Transdifferentiation of beta- to alpha-cells has been implicated in the pathogenesis of diabetes. To investigate the impact of contrasting aetiologies of beta-cell stress, as well as clinically approved incretin therapies on this process, lineage tracing of beta-cells in transgenic Ins1Cre/+/Rosa26-eYFP mice was investigated. Diabetes-like syndromes were induced by streptozotocin (STZ), high fat feeding (HFF) or hydrocortisone (HC), and effects of treatment with liraglutide or sitagliptin were investigated. Mice developed the characteristic metabolic features associated with beta-cell destruction or development of insulin resistance. Liraglutide was effective in preventing weight gain in HFF mice, with both treatments decreasing energy intake in STZ and HC mice.
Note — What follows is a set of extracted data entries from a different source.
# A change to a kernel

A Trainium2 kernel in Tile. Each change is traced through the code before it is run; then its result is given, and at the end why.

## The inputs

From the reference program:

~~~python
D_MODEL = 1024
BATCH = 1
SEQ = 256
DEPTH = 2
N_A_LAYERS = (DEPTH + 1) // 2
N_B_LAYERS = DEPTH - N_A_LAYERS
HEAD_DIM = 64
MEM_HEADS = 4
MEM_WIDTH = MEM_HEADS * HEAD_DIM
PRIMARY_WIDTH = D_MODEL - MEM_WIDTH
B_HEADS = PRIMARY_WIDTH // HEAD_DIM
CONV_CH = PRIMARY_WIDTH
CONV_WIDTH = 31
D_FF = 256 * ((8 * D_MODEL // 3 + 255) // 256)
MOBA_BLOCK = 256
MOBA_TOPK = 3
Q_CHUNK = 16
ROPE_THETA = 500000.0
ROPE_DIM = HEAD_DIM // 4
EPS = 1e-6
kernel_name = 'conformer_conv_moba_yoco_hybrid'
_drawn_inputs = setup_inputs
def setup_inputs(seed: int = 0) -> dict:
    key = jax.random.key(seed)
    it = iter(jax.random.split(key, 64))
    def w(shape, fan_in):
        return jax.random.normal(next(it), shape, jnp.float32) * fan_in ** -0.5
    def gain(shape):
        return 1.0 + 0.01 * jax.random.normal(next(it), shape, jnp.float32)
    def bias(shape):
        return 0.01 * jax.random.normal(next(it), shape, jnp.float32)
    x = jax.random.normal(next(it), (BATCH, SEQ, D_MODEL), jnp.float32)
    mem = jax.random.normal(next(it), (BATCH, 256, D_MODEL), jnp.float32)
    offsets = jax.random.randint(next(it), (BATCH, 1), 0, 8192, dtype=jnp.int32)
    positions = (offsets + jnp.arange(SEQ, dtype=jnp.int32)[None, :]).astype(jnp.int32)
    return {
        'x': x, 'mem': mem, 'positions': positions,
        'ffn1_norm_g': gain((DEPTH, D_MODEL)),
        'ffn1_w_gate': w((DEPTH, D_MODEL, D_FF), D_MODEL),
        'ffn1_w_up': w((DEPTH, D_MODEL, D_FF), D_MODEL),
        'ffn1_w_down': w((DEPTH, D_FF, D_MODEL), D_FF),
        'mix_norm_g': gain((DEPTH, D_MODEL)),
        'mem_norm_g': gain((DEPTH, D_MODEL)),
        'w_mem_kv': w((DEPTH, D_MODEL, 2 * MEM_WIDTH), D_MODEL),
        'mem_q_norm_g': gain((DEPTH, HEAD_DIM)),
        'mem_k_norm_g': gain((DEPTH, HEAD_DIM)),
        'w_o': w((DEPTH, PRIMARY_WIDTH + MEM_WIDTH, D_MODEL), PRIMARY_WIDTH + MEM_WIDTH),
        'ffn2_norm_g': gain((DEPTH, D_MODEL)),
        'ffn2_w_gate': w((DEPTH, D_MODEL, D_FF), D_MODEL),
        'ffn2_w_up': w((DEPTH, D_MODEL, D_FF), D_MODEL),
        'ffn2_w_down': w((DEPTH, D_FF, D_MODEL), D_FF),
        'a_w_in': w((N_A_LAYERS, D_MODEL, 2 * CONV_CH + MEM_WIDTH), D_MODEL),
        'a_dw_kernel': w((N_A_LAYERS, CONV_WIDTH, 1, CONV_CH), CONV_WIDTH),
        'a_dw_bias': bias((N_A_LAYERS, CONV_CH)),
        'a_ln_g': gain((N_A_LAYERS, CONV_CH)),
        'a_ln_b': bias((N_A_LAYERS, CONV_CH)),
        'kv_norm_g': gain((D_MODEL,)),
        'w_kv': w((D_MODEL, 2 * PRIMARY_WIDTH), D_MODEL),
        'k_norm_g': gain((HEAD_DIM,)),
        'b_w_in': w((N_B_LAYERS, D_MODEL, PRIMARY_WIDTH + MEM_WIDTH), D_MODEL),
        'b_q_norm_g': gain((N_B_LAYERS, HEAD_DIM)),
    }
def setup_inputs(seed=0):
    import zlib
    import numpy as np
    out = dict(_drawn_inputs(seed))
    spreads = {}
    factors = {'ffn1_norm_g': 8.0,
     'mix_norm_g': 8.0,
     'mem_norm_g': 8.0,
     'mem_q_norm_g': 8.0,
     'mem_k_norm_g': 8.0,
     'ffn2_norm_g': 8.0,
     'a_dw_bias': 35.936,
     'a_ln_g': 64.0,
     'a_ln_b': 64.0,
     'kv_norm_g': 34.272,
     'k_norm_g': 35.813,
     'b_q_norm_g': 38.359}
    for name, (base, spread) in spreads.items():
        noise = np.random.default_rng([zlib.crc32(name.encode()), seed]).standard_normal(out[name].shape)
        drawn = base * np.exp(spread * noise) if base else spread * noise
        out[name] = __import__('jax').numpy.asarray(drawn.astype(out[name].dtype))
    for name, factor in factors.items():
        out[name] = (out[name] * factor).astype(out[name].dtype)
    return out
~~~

Treatment intervention also significantly reduced blood glucose levels in STZ and HC mice, as well as increasing either plasma or pancreatic insulin while decreasing circulating or pancreatic glucagon in all models. The recognised changes in pancreatic morphology induced by STZ, HFF or HC were partially, or fully, reversed by liraglutide and sitagliptin, and related to advantageous effects on alpha- and beta-cell growth and survival. More interestingly, induction of diabetes-like phenotype, regardless of pathogenesis, led to increased numbers of beta-cells losing their identity, as well as decreased expression of Pdx1 within beta-cells. Both treatment interventions, and especially liraglutide, countered detrimental islet cell transitioning effects in STZ and HFF mice. Only liraglutide imparted benefits on beta- to alpha-cell transdifferentiation in HC mice. These data demonstrate that beta- to alpha-cell transdifferentiation is a common consequence of beta-cell destruction or insulin resistance and that clinically approved incretin-based drugs effectively limit this.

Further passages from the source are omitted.